Report back every line below that carries the word "bhqk".

[Excerpts from a dataset]

►

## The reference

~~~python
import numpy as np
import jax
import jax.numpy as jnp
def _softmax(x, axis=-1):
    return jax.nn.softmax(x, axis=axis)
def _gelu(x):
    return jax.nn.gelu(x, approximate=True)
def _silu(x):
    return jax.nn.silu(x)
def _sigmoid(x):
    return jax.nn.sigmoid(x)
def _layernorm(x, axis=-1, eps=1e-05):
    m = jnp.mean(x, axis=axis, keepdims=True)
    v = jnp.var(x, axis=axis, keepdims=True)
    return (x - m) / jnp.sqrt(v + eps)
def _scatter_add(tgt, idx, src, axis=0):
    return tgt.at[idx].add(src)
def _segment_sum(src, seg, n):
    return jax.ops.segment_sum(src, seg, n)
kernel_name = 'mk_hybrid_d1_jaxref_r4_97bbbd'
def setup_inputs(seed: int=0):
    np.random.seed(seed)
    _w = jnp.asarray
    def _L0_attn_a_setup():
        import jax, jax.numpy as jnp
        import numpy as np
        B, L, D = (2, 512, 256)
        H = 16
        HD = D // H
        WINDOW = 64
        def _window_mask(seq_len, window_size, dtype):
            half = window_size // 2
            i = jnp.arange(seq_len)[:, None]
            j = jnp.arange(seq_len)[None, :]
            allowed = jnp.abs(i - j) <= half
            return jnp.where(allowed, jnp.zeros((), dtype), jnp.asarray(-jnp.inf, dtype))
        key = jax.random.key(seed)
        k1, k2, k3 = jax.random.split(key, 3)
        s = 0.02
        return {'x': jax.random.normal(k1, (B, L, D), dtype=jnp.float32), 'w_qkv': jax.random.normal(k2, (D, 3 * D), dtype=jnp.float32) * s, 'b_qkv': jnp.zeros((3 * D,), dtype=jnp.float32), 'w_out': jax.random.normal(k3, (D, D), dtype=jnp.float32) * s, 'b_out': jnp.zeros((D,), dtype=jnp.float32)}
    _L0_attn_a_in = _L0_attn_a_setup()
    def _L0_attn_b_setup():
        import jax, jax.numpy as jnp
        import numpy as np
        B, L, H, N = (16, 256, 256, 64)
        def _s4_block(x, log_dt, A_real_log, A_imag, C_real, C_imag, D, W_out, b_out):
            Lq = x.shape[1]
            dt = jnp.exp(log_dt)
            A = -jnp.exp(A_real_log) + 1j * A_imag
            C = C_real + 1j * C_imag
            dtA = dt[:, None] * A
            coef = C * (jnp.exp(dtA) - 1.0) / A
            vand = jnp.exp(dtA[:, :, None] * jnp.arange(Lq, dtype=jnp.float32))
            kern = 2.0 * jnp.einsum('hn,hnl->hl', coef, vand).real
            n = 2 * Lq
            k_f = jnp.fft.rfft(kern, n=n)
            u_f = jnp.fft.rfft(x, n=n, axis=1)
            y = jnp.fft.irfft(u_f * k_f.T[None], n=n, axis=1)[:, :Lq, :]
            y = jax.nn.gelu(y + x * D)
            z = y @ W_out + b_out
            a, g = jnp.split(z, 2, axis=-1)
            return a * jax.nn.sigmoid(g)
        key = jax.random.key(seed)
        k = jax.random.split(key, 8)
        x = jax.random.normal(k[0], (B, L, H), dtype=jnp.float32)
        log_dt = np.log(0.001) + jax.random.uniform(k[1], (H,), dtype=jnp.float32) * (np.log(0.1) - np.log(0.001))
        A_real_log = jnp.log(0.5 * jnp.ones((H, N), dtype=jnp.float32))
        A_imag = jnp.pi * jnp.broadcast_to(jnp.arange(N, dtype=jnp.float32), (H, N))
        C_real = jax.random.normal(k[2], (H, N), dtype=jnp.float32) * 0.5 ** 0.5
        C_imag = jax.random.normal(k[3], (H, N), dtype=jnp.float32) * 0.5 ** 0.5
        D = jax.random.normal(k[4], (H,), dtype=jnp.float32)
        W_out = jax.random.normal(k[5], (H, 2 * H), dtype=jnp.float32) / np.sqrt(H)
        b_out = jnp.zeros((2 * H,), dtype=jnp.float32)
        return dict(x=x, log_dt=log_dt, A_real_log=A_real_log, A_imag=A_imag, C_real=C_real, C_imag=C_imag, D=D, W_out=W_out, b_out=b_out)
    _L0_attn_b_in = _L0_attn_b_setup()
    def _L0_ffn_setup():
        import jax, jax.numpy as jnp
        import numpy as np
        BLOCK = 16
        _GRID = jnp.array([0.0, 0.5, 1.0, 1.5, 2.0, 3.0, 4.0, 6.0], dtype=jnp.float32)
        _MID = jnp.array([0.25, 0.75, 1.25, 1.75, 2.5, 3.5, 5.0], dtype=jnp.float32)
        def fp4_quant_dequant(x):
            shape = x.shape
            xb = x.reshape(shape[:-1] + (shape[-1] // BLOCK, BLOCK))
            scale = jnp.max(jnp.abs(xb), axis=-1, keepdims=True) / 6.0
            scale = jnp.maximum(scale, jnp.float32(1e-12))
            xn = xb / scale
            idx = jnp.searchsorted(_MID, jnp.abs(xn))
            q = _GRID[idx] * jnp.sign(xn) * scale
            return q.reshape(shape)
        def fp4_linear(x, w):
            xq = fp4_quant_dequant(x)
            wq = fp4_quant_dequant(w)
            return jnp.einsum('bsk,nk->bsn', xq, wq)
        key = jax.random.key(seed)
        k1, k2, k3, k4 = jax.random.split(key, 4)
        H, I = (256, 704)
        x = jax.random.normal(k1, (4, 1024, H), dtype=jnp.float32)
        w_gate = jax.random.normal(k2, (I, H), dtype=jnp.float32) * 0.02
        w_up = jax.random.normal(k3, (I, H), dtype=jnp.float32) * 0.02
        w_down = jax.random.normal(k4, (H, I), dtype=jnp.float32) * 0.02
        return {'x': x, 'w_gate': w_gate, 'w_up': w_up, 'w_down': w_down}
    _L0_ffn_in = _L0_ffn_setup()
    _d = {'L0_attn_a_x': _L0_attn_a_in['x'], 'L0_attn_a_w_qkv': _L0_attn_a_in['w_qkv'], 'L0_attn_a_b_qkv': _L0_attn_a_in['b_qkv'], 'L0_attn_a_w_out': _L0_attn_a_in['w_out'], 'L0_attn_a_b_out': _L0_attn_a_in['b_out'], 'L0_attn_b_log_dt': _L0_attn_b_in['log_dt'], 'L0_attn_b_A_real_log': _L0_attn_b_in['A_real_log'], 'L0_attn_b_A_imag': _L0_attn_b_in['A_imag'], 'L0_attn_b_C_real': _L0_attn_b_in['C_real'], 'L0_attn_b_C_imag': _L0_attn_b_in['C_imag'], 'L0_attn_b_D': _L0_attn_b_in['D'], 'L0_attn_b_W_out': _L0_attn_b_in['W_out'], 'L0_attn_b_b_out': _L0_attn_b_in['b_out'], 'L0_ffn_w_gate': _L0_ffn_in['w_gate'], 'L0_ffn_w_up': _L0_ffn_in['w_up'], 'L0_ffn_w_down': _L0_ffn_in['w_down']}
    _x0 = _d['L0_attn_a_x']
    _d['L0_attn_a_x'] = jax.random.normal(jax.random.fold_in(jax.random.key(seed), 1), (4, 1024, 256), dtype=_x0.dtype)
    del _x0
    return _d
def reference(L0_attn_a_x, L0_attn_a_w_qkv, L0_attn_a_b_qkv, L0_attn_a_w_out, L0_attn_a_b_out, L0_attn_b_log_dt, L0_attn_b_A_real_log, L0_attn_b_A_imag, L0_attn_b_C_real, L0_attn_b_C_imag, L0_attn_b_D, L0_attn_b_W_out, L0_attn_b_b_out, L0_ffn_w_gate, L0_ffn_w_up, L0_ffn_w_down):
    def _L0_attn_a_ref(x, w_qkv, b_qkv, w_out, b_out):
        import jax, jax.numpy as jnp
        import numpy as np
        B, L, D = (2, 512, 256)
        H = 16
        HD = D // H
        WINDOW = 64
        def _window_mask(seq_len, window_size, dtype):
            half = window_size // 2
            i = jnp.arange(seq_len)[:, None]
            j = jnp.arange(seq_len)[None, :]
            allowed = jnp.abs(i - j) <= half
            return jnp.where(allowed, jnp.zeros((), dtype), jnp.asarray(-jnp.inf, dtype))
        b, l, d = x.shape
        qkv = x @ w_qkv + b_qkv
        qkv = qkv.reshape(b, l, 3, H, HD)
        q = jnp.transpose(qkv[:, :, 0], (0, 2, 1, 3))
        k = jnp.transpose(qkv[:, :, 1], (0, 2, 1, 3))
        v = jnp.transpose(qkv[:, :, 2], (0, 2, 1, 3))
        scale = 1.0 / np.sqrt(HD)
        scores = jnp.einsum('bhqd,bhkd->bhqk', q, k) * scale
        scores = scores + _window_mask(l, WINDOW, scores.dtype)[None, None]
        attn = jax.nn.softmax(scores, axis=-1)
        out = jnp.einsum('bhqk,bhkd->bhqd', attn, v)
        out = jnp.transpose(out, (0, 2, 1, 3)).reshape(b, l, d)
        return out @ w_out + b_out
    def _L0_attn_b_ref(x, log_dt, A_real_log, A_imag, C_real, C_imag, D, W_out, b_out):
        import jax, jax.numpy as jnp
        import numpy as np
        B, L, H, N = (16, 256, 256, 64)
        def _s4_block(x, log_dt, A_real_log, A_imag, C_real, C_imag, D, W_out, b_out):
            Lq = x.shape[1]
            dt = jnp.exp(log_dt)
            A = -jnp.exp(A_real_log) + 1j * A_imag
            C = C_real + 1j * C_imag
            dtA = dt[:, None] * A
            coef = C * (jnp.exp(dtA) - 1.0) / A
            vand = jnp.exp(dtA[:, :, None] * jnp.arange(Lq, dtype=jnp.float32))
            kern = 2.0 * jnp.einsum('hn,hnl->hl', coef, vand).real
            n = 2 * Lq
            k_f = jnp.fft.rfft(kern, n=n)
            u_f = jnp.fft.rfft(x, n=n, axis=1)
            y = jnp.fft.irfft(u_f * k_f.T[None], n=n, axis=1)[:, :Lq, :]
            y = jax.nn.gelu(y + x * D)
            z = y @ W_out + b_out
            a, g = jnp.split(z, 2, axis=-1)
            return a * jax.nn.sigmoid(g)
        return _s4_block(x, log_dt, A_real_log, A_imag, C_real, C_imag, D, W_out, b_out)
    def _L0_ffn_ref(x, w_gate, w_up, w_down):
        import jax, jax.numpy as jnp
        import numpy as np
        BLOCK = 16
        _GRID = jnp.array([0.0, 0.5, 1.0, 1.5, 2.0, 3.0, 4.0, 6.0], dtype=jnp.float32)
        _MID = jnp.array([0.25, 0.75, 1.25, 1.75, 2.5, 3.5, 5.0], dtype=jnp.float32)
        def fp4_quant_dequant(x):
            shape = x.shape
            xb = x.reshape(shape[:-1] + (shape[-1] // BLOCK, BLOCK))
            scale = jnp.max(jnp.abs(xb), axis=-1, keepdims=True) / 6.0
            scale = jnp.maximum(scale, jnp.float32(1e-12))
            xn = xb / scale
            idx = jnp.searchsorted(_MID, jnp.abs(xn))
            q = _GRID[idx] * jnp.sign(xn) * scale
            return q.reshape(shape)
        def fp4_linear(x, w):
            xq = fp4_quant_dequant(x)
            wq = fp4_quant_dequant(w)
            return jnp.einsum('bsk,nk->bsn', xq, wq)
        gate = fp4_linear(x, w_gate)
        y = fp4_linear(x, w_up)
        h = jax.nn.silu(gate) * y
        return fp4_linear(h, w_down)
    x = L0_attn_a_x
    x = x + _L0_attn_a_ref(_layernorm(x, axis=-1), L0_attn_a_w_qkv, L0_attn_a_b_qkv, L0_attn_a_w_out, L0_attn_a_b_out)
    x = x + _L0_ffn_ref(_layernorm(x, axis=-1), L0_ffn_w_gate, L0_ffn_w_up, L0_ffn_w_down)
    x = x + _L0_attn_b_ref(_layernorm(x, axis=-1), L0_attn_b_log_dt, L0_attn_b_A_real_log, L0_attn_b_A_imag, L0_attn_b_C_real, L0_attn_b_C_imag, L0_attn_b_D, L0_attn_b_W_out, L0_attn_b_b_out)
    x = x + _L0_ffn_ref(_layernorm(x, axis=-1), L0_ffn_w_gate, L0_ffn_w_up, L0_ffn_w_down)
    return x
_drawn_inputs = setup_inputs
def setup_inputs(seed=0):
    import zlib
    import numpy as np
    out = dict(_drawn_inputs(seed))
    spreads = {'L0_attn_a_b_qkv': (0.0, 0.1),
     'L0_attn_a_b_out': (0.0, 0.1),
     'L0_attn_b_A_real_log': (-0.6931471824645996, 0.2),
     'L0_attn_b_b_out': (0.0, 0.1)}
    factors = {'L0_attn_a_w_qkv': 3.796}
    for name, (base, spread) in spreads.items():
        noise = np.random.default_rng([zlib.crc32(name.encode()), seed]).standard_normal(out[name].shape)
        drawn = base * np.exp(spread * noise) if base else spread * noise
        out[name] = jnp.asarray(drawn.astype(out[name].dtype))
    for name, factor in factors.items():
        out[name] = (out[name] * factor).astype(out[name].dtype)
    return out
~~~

◄

* WRITTEN SOLUTION:
        scores = jnp.einsum('bhqd,bhkd->bhqk', q, k) * scale
        out = jnp.einsum('bhqk,bhkd->bhqd', attn, v)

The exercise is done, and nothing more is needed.